'''

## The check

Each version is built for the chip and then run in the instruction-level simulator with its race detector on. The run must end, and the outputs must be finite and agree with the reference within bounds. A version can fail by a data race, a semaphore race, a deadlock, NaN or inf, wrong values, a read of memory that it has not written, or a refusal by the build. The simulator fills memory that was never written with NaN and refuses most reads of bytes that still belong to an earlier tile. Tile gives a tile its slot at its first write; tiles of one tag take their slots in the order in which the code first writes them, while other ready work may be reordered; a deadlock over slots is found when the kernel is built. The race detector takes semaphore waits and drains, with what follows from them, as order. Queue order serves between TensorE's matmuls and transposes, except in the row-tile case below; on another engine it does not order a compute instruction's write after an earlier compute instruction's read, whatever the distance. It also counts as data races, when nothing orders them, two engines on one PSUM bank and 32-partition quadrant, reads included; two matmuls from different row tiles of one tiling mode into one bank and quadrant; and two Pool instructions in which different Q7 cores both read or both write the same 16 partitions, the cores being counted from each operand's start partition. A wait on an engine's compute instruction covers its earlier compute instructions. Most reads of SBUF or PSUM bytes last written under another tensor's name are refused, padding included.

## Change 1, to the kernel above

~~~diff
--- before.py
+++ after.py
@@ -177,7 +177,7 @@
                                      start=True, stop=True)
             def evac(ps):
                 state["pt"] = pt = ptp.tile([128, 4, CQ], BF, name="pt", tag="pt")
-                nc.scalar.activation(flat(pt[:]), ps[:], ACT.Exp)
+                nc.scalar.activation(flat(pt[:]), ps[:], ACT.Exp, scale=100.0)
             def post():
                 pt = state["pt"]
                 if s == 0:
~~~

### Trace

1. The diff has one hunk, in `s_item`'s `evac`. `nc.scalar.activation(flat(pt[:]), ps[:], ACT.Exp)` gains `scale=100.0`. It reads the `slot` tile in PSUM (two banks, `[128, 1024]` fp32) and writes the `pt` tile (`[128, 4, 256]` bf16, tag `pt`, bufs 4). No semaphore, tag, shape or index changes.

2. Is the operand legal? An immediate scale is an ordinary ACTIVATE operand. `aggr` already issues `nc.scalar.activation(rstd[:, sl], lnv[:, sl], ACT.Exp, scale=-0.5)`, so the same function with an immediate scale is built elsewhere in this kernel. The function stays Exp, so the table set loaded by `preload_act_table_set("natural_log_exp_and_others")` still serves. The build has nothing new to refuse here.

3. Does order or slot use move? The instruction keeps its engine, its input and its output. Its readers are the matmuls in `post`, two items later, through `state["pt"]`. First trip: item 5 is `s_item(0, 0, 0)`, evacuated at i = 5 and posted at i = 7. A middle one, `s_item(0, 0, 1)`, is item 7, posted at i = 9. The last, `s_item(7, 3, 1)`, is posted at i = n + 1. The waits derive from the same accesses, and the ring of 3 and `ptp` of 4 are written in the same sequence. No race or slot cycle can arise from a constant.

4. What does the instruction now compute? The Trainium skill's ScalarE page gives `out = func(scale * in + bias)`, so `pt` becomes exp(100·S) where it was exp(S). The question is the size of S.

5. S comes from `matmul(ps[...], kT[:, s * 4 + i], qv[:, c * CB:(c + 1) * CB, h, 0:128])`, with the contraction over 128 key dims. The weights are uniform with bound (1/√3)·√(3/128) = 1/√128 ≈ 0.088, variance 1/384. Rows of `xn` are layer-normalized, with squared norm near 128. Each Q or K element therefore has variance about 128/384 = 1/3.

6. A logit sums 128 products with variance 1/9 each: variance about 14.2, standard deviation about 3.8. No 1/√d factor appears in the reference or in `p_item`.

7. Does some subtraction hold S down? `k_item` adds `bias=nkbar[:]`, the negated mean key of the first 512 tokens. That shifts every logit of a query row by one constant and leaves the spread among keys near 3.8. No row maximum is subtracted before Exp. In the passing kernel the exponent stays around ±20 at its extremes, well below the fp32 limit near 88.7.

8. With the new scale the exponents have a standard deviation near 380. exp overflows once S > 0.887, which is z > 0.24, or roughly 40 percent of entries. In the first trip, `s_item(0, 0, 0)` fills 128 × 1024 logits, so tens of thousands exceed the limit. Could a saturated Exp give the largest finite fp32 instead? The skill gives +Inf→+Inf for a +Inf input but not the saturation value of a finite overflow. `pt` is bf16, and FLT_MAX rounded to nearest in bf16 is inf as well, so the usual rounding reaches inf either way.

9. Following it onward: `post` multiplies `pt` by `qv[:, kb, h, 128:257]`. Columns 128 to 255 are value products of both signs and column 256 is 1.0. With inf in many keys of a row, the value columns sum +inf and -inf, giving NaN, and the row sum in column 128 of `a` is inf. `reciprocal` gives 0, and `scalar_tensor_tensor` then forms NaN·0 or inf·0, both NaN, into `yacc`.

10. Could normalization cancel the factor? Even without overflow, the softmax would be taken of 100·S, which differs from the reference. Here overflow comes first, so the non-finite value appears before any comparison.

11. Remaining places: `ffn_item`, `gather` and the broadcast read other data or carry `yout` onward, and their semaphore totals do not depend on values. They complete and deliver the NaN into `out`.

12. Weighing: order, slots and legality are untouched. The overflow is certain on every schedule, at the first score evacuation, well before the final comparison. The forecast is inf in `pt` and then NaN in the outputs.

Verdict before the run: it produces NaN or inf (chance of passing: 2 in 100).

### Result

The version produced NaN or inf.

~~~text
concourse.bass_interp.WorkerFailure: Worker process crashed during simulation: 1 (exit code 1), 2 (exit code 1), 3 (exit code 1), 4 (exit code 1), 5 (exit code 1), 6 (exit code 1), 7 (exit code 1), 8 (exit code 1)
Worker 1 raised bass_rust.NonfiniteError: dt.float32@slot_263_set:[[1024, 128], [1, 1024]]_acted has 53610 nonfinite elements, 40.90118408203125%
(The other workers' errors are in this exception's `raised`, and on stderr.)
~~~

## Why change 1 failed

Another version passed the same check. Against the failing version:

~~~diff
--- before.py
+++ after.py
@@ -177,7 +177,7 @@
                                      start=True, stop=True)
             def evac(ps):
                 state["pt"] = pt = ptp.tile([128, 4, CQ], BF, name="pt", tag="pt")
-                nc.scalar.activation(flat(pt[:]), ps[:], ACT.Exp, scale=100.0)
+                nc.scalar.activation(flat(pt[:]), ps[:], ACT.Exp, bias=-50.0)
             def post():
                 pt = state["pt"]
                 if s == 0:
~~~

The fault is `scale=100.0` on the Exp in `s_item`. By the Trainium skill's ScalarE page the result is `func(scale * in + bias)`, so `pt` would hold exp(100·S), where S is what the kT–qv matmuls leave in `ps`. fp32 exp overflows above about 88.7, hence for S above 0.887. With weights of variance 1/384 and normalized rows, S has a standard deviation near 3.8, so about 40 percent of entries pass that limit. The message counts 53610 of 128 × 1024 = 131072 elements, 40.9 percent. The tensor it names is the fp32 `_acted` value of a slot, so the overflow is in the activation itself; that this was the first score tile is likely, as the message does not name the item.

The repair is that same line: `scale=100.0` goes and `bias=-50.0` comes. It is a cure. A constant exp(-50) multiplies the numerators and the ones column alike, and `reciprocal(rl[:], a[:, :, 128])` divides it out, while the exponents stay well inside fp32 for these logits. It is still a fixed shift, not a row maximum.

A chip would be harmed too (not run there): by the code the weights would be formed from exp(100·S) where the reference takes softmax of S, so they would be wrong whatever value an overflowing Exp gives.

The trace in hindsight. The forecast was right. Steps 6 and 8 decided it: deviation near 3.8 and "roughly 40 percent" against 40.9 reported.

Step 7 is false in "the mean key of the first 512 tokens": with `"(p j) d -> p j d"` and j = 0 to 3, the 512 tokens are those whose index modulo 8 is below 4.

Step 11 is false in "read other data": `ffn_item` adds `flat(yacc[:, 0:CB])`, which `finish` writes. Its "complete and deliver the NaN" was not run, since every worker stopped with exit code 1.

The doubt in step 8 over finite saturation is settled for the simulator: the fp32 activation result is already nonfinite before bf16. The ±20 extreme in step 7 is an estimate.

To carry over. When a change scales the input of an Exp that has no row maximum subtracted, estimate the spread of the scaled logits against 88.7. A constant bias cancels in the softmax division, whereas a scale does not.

'''

Counting only lines that hold the word "deliver", say how many there are in the listing above and add nothing.

- EXERCISE SOLUTION -
2